「ハイデイ日高」から学ぶ不動産投資戦略

内藤 忍

ラーメンチェーンのハイデイ日高と幸楽苑の収益格差が話題になっています(写真はハイデイ日高のホームページから)。

1999年に上場したハイデイ日高は、増収が続き、今期も好調。13年連続で過去最高を更新する見込みです。店舗数は400店を超える程度で幸楽苑より100店以上も少ないにもかかわらず、今や売り上げは幸楽苑を上回るまでになっています。

これに対し、幸楽苑は、1997年の株式公開以来、上期は初の営業赤字に転落。店舗を閉鎖して、その一部をいきなりステーキのフランチャイズに転換することが発表されました。

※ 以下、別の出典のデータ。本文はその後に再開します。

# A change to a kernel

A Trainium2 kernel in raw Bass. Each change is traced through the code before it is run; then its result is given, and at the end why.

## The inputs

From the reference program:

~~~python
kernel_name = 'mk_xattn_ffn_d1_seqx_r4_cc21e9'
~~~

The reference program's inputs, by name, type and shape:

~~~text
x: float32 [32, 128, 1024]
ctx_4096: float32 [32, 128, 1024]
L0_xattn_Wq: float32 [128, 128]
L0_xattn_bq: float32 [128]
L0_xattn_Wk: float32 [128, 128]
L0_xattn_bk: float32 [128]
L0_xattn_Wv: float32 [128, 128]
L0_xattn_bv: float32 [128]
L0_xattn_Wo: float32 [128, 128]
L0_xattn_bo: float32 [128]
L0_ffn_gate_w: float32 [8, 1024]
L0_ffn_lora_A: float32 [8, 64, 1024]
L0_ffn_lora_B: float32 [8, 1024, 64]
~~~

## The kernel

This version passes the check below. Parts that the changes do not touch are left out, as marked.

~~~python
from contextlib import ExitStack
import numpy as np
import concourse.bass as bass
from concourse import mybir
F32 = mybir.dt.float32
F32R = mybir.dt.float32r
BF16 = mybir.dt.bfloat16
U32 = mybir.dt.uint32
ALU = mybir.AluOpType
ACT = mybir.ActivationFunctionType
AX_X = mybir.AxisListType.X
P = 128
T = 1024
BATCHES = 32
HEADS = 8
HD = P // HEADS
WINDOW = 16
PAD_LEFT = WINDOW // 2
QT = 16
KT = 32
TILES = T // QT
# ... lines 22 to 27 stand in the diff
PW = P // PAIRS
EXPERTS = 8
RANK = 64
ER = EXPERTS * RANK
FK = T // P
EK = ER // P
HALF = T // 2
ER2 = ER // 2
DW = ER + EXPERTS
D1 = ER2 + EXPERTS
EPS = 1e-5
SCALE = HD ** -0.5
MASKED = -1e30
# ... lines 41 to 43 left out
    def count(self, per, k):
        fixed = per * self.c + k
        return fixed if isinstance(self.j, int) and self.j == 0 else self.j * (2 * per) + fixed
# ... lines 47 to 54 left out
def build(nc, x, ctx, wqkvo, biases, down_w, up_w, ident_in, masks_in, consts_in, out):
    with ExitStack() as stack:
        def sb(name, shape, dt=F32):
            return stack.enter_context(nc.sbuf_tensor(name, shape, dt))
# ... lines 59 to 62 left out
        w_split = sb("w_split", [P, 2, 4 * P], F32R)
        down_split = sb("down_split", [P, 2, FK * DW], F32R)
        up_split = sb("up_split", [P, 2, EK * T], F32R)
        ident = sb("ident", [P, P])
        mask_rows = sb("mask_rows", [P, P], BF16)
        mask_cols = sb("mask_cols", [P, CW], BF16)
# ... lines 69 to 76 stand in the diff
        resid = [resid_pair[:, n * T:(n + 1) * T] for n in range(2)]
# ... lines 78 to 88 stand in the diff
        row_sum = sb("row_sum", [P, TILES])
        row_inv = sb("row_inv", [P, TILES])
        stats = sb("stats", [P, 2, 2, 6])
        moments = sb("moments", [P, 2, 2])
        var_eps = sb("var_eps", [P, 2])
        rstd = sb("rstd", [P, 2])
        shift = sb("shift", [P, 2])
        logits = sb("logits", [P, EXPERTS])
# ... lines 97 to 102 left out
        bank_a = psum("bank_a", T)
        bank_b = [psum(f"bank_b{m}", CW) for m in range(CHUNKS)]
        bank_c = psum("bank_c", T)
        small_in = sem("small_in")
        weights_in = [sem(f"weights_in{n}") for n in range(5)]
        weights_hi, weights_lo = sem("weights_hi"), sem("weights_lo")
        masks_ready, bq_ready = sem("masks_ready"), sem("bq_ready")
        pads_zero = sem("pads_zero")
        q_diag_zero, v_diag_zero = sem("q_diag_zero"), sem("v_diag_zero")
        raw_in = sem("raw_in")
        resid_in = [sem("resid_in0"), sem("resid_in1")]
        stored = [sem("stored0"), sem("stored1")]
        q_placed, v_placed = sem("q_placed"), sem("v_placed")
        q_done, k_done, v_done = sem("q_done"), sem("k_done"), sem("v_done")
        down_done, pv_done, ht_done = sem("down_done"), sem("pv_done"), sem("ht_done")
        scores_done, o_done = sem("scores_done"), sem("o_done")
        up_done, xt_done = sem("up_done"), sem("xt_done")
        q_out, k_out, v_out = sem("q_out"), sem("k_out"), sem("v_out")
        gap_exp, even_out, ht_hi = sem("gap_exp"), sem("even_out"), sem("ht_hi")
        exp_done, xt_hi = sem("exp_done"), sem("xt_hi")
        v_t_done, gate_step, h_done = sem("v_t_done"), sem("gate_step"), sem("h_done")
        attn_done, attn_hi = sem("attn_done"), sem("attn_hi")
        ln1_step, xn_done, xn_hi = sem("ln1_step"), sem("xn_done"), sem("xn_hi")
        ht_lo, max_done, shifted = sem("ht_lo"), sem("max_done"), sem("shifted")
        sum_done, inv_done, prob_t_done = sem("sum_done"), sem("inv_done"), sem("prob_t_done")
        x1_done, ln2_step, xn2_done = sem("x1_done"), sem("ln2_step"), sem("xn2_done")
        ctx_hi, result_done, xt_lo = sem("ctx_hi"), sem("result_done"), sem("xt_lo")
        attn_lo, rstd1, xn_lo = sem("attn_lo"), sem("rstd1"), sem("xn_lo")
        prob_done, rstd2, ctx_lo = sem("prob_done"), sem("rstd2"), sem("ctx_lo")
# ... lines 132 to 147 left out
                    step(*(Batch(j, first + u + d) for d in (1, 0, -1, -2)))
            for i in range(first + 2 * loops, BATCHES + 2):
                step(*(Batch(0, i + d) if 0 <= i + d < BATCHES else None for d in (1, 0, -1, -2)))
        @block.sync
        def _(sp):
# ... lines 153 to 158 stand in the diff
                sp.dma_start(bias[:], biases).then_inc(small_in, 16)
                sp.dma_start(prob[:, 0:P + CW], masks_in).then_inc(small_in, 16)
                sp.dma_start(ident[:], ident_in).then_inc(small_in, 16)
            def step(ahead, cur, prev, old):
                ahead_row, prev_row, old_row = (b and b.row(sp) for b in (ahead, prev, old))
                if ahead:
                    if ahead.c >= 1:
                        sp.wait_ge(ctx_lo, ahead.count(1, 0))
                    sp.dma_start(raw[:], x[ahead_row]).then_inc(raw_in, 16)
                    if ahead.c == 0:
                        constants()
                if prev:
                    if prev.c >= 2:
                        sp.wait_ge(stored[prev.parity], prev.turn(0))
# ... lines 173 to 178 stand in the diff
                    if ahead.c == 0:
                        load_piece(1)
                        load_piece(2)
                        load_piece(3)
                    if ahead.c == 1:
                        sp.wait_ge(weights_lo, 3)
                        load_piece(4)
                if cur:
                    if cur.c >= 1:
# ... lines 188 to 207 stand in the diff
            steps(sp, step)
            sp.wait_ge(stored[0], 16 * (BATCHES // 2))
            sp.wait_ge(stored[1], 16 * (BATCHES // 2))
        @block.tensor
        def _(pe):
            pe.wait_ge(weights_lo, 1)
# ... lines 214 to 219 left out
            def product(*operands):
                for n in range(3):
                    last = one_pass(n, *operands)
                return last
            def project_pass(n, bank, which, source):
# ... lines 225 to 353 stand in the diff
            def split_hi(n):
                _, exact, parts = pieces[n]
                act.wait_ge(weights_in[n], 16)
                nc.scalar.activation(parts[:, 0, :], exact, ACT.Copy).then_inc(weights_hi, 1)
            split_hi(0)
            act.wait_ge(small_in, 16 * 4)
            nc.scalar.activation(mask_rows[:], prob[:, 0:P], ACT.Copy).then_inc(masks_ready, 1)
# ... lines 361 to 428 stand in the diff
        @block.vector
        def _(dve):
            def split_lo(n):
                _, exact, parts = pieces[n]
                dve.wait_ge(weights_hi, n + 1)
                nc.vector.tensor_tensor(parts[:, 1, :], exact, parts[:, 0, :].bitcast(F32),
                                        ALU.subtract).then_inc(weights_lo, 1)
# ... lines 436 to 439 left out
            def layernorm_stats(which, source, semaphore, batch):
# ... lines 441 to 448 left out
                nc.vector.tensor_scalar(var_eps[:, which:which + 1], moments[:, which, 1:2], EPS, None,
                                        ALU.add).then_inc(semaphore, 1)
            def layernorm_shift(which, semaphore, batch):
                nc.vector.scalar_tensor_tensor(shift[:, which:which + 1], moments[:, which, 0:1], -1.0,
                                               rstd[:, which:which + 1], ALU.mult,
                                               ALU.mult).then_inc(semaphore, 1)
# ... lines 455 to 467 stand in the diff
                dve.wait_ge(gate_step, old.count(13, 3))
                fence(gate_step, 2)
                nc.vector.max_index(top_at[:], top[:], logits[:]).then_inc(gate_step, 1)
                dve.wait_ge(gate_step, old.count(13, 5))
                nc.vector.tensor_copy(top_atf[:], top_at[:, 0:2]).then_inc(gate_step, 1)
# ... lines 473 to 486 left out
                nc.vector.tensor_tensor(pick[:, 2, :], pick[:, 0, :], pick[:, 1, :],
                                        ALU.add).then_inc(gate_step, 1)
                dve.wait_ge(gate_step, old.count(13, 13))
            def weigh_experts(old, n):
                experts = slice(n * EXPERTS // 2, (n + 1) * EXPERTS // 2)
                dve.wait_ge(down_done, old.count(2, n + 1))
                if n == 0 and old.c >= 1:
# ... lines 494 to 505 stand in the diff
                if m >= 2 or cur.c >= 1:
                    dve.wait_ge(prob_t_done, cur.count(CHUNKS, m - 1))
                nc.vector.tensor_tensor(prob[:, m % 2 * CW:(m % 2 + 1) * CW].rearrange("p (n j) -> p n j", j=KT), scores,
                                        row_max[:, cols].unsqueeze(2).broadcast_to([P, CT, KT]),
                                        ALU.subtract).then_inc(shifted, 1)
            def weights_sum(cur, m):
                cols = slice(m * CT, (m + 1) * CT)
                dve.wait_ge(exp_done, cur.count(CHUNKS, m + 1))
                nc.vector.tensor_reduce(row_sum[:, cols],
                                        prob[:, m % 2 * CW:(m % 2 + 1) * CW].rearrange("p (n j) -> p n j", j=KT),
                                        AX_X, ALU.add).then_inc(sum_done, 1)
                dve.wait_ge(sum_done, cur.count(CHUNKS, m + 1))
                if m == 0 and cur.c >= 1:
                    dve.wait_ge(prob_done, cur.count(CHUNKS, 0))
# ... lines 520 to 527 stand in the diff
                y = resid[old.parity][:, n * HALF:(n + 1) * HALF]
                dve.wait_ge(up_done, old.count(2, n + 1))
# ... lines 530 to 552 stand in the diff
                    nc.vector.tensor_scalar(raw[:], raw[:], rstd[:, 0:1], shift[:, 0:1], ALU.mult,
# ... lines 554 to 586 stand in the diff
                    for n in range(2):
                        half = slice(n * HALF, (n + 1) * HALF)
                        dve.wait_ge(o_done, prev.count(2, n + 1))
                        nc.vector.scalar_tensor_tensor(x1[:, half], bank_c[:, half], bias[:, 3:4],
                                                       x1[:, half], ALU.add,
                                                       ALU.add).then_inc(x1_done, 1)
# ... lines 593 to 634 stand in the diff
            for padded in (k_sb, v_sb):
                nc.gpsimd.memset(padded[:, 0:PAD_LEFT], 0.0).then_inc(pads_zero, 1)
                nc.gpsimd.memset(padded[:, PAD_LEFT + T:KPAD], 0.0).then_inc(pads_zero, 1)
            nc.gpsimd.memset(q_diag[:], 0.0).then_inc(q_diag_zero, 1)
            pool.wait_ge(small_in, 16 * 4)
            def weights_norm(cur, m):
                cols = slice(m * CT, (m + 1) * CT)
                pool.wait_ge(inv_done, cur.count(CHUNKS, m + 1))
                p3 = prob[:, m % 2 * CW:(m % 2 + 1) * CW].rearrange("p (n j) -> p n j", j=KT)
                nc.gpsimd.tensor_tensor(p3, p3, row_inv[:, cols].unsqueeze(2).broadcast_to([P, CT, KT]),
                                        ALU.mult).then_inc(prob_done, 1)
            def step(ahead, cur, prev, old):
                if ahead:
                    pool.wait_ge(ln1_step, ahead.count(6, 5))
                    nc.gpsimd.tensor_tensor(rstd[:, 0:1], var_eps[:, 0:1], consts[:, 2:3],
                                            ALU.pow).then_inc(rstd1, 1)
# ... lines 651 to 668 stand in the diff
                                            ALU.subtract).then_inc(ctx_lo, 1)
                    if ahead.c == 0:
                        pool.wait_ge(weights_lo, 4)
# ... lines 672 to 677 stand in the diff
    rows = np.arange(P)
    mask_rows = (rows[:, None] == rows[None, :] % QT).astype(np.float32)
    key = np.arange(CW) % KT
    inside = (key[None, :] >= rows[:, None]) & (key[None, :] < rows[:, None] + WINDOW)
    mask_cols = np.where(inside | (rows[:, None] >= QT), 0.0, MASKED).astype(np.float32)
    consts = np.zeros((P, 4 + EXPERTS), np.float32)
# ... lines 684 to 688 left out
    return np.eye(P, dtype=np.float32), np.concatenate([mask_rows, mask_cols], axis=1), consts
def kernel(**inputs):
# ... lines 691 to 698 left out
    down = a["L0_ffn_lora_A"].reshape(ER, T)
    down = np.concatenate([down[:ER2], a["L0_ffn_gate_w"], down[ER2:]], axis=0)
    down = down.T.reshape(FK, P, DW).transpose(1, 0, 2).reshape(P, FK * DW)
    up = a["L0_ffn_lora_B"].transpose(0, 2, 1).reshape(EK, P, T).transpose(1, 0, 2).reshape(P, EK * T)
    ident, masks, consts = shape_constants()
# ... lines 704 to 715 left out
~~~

同じラーメンのチェーンなのにどこが違うのでしょうか。

2つの収益の違いは立地戦略にあるようです。幸楽苑が全国の郊外の路面店を中心に店舗展開しているのに対し、ハイデイ日高は首都圏の駅前や繁華街に集中出店しています。

路面店はアルコールがあまり売れず、収益にマイナスに働いていることもあるようです。アルコールが原価率が低く収益に貢献します。また、人口の集中しているエリアに店舗を集中させ、オペレーションを工夫することで効率的な運営を行っているのです。

今後、国内では都心への人口流入が続きます。幸楽苑のビジネスモデルは、更に顧客の高齢化、減少を招きやすいエリアで、このままでは格差は更に広がる可能性が高いと思います。

ラーメン店の出店戦略と同じことが、不動産投資にも当てはまります。都心に人が流れ込み、人口が増えていく一方で、地方からは人口が流出し、街の様子が変わっていく。目先では見えない変化も中長期的には取り返しのつかない大きな差になっていくのです。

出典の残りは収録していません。